The draft law, which had passed its first reading in the lower house of parliament, focuses on protecting children’s rights but includes provisions regarding social media and messaging software, which some critics regard as a tool to censor online comment. Once the bill is approved by the senate and the president, it will require the owners of such apps to register with authorities and open offices in the Central Asian nation, moves the government says will streamline the handling of official requests to remove illegal content.
The local offices must be headed by Kazakh citizens who will be personally responsible for removing illegal content – such as posts deemed to amount to cyberbullying – within 24 hours of being notified, according to the draft. In July, the nation of 19 million briefly blocked access to Microsoft subsidiary LinkedIn’s website over what it said were online casino advertisements and fake accounts.

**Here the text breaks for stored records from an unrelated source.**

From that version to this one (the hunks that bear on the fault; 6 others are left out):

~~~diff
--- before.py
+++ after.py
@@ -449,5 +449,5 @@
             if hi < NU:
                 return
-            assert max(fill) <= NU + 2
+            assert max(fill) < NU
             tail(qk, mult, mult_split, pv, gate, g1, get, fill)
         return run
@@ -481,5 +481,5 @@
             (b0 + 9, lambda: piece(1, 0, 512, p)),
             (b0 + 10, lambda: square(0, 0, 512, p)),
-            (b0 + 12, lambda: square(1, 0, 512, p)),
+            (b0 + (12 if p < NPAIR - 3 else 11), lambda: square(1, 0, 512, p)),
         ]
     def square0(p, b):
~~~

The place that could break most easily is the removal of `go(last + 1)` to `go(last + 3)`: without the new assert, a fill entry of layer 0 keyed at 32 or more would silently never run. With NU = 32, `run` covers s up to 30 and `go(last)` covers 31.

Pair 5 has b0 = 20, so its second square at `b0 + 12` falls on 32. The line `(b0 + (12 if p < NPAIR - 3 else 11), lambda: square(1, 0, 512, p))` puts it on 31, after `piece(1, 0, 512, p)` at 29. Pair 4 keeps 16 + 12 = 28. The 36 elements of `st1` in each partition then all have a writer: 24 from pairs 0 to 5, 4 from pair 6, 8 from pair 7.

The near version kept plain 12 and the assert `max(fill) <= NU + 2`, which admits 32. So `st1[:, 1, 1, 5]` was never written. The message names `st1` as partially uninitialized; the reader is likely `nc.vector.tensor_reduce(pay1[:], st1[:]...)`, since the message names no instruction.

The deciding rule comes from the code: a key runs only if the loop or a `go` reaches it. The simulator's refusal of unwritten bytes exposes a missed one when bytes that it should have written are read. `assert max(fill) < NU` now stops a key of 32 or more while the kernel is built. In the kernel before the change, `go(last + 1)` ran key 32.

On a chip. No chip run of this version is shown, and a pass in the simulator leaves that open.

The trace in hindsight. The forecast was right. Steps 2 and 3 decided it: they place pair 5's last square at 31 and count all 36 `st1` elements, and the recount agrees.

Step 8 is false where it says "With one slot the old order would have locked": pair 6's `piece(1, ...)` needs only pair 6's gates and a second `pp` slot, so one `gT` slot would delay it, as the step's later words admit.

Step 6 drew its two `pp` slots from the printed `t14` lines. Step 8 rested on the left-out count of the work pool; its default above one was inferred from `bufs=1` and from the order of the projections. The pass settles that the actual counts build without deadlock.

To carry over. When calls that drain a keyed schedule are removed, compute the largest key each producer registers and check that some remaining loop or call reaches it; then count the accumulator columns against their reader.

It complained at the time that LinkedIn was ignoring its requests to clean up the content.
However, critics say the law could instead be used to remove content inconvenient to those in power in major oil exporter Kazakhstan, once part of the Soviet Union. “What children are these rules going to protect? Perhaps only those of MPs and civil servants – from investigations by journalists and bloggers,” Adil Jalilov, head of the Kazakh-based MediaNet journalism centre, wrote on Facebook.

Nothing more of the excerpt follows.